### Activity
A faithful transcription of the entries below is required.

(Records from a dataset)

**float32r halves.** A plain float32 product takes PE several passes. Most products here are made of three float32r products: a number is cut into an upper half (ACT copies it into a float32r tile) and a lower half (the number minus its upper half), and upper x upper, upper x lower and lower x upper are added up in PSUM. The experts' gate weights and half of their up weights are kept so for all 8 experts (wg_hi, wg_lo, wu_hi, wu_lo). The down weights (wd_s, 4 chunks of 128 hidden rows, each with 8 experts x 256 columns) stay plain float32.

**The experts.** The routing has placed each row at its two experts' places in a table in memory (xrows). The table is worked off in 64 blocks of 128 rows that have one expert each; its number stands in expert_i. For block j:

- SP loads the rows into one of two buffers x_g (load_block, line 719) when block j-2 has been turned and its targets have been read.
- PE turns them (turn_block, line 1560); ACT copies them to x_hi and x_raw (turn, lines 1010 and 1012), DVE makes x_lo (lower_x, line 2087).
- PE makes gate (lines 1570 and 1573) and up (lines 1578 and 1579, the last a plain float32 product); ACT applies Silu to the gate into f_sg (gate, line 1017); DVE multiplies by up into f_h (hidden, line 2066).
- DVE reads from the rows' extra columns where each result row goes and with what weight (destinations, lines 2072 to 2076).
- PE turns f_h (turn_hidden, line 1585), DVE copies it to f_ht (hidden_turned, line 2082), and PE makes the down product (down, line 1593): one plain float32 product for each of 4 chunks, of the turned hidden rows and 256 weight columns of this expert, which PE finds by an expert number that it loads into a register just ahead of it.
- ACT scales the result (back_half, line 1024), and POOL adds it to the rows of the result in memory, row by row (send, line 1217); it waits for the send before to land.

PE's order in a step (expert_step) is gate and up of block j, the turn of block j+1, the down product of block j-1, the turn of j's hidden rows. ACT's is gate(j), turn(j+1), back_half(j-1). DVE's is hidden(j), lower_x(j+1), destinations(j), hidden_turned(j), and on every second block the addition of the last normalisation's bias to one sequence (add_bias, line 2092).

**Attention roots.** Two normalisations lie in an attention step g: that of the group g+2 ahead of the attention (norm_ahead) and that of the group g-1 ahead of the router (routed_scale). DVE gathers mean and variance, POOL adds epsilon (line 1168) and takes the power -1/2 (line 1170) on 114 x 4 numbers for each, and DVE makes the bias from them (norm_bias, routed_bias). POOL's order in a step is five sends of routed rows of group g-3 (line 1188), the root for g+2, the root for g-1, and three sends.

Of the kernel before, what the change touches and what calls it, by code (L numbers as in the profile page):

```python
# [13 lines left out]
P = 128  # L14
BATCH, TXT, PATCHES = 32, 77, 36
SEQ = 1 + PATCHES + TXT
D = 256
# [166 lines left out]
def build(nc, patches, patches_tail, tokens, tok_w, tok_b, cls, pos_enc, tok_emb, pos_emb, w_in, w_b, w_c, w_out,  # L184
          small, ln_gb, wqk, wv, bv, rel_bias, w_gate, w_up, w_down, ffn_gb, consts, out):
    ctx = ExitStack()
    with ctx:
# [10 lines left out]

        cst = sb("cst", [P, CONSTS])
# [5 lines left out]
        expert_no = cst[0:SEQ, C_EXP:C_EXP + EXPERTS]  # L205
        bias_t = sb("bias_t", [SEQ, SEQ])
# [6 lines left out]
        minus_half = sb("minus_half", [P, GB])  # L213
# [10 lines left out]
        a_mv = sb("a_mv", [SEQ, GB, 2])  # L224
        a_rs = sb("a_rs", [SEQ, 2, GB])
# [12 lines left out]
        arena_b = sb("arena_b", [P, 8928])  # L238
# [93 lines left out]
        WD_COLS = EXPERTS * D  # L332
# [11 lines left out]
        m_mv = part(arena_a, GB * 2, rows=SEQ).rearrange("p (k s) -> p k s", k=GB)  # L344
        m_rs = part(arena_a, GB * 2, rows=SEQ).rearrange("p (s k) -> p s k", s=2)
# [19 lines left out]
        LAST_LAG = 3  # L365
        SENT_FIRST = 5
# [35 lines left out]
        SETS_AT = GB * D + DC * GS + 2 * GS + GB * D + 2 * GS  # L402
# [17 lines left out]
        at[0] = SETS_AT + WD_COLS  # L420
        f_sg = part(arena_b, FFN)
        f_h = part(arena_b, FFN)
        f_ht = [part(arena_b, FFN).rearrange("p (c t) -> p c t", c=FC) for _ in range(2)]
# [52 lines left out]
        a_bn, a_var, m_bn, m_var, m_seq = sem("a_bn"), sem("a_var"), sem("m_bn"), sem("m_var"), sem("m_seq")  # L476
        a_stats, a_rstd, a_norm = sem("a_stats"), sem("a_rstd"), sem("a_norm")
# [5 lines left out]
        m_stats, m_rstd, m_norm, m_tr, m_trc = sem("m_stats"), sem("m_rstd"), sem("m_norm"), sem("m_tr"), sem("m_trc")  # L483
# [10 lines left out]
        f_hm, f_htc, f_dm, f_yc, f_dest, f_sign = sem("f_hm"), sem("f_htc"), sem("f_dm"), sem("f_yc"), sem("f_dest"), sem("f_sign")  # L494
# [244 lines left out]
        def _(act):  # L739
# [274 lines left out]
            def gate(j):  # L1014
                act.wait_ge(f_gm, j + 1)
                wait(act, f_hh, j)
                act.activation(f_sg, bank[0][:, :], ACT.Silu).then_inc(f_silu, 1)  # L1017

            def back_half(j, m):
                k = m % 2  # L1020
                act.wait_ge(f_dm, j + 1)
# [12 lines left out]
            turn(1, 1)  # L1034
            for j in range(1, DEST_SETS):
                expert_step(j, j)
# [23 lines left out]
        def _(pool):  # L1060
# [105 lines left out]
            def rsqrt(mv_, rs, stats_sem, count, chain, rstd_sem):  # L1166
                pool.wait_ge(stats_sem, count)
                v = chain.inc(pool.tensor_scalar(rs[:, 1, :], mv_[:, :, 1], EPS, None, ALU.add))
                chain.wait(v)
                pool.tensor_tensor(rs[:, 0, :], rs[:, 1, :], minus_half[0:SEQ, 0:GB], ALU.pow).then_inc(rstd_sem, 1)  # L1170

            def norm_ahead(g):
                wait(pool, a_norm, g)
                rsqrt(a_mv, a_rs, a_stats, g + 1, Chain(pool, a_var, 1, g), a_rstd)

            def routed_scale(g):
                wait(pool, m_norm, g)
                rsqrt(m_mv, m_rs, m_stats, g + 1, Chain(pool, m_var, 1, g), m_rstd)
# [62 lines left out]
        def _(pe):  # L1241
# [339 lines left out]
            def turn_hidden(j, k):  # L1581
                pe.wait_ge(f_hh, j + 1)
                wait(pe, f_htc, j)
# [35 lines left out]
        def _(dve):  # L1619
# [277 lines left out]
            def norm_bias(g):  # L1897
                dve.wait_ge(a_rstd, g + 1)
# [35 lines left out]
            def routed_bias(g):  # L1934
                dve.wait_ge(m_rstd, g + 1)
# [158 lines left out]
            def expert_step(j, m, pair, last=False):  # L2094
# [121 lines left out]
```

### Solution for this task
**float32r halves.** A plain float32 product takes PE several passes. Most products here are made of three float32r products: a number is cut into an upper half (ACT copies it into a float32r tile) and a lower half (the number minus its upper half), and upper x upper, upper x lower and lower x upper are added up in PSUM. The experts' gate weights and half of their up weights are kept so for all 8 experts (wg_hi, wg_lo, wu_hi, wu_lo). The down weights (wd_s, 4 chunks of 128 hidden rows, each with 8 experts x 256 columns) stay plain float32.

**The experts.** The routing has placed each row at its two experts' places in a table in memory (xrows). The table is worked off in 64 blocks of 128 rows that have one expert each; its number stands in expert_i. For block j:

- SP loads the rows into one of two buffers x_g (load_block, line 719) when block j-2 has been turned and its targets have been read.
- PE turns them (turn_block, line 1560); ACT copies them to x_hi and x_raw (turn, lines 1010 and 1012), DVE makes x_lo (lower_x, line 2087).
- PE makes gate (lines 1570 and 1573) and up (lines 1578 and 1579, the last a plain float32 product); ACT applies Silu to the gate into f_sg (gate, line 1017); DVE multiplies by up into f_h (hidden, line 2066).
- DVE reads from the rows' extra columns where each result row goes and with what weight (destinations, lines 2072 to 2076).
- PE turns f_h (turn_hidden, line 1585), DVE copies it to f_ht (hidden_turned, line 2082), and PE makes the down product (down, line 1593): one plain float32 product for each of 4 chunks, of the turned hidden rows and 256 weight columns of this expert, which PE finds by an expert number that it loads into a register just ahead of it.
- ACT scales the result (back_half, line 1024), and POOL adds it to the rows of the result in memory, row by row (send, line 1217); it waits for the send before to land.

PE's order in a step (expert_step) is gate and up of block j, the turn of block j+1, the down product of block j-1, the turn of j's hidden rows. ACT's is gate(j), turn(j+1), back_half(j-1). DVE's is hidden(j), lower_x(j+1), destinations(j), hidden_turned(j), and on every second block the addition of the last normalisation's bias to one sequence (add_bias, line 2092).

**Attention roots.** Two normalisations lie in an attention step g: that of the group g+2 ahead of the attention (norm_ahead) and that of the group g-1 ahead of the router (routed_scale). DVE gathers mean and variance, POOL adds epsilon (line 1168) and takes the power -1/2 (line 1170) on 114 x 4 numbers for each, and DVE makes the bias from them (norm_bias, routed_bias). POOL's order in a step is five sends of routed rows of group g-3 (line 1188), the root for g+2, the root for g-1, and three sends.

Of the kernel before, what the change touches and what calls it, by code (L numbers as in the profile page):

```python
# [13 lines left out]
P = 128  # L14
BATCH, TXT, PATCHES = 32, 77, 36
SEQ = 1 + PATCHES + TXT
D = 256
# [166 lines left out]
def build(nc, patches, patches_tail, tokens, tok_w, tok_b, cls, pos_enc, tok_emb, pos_emb, w_in, w_b, w_c, w_out,  # L184
          small, ln_gb, wqk, wv, bv, rel_bias, w_gate, w_up, w_down, ffn_gb, consts, out):
    ctx = ExitStack()
    with ctx:
# [10 lines left out]

        cst = sb("cst", [P, CONSTS])
# [5 lines left out]
        expert_no = cst[0:SEQ, C_EXP:C_EXP + EXPERTS]  # L205
        bias_t = sb("bias_t", [SEQ, SEQ])
# [6 lines left out]
        minus_half = sb("minus_half", [P, GB])  # L213
# [10 lines left out]
        a_mv = sb("a_mv", [SEQ, GB, 2])  # L224
        a_rs = sb("a_rs", [SEQ, 2, GB])
# [12 lines left out]
        arena_b = sb("arena_b", [P, 8928])  # L238
# [93 lines left out]
        WD_COLS = EXPERTS * D  # L332
# [11 lines left out]
        m_mv = part(arena_a, GB * 2, rows=SEQ).rearrange("p (k s) -> p k s", k=GB)  # L344
        m_rs = part(arena_a, GB * 2, rows=SEQ).rearrange("p (s k) -> p s k", s=2)
# [19 lines left out]
        LAST_LAG = 3  # L365
        SENT_FIRST = 5
# [35 lines left out]
        SETS_AT = GB * D + DC * GS + 2 * GS + GB * D + 2 * GS  # L402
# [17 lines left out]
        at[0] = SETS_AT + WD_COLS  # L420
        f_sg = part(arena_b, FFN)
        f_h = part(arena_b, FFN)
        f_ht = [part(arena_b, FFN).rearrange("p (c t) -> p c t", c=FC) for _ in range(2)]
# [52 lines left out]
        a_bn, a_var, m_bn, m_var, m_seq = sem("a_bn"), sem("a_var"), sem("m_bn"), sem("m_var"), sem("m_seq")  # L476
        a_stats, a_rstd, a_norm = sem("a_stats"), sem("a_rstd"), sem("a_norm")
# [5 lines left out]
        m_stats, m_rstd, m_norm, m_tr, m_trc = sem("m_stats"), sem("m_rstd"), sem("m_norm"), sem("m_tr"), sem("m_trc")  # L483
# [10 lines left out]
        f_hm, f_htc, f_dm, f_yc, f_dest, f_sign = sem("f_hm"), sem("f_htc"), sem("f_dm"), sem("f_yc"), sem("f_dest"), sem("f_sign")  # L494
# [244 lines left out]
        def _(act):  # L739
# [274 lines left out]
            def gate(j):  # L1014
                act.wait_ge(f_gm, j + 1)
                wait(act, f_hh, j)
                act.activation(f_sg, bank[0][:, :], ACT.Silu).then_inc(f_silu, 1)  # L1017

            def back_half(j, m):
                k = m % 2  # L1020
                act.wait_ge(f_dm, j + 1)
# [12 lines left out]
            turn(1, 1)  # L1034
            for j in range(1, DEST_SETS):
                expert_step(j, j)
# [23 lines left out]
        def _(pool):  # L1060
# [105 lines left out]
            def rsqrt(mv_, rs, stats_sem, count, chain, rstd_sem):  # L1166
                pool.wait_ge(stats_sem, count)
                v = chain.inc(pool.tensor_scalar(rs[:, 1, :], mv_[:, :, 1], EPS, None, ALU.add))
                chain.wait(v)
                pool.tensor_tensor(rs[:, 0, :], rs[:, 1, :], minus_half[0:SEQ, 0:GB], ALU.pow).then_inc(rstd_sem, 1)  # L1170

            def norm_ahead(g):
                wait(pool, a_norm, g)
                rsqrt(a_mv, a_rs, a_stats, g + 1, Chain(pool, a_var, 1, g), a_rstd)

            def routed_scale(g):
                wait(pool, m_norm, g)
                rsqrt(m_mv, m_rs, m_stats, g + 1, Chain(pool, m_var, 1, g), m_rstd)
# [62 lines left out]
        def _(pe):  # L1241
# [339 lines left out]
            def turn_hidden(j, k):  # L1581
                pe.wait_ge(f_hh, j + 1)
                wait(pe, f_htc, j)
# [35 lines left out]
        def _(dve):  # L1619
# [277 lines left out]
            def norm_bias(g):  # L1897
                dve.wait_ge(a_rstd, g + 1)
# [35 lines left out]
            def routed_bias(g):  # L1934
                dve.wait_ge(m_rstd, g + 1)
# [158 lines left out]
            def expert_step(j, m, pair, last=False):  # L2094
# [121 lines left out]
```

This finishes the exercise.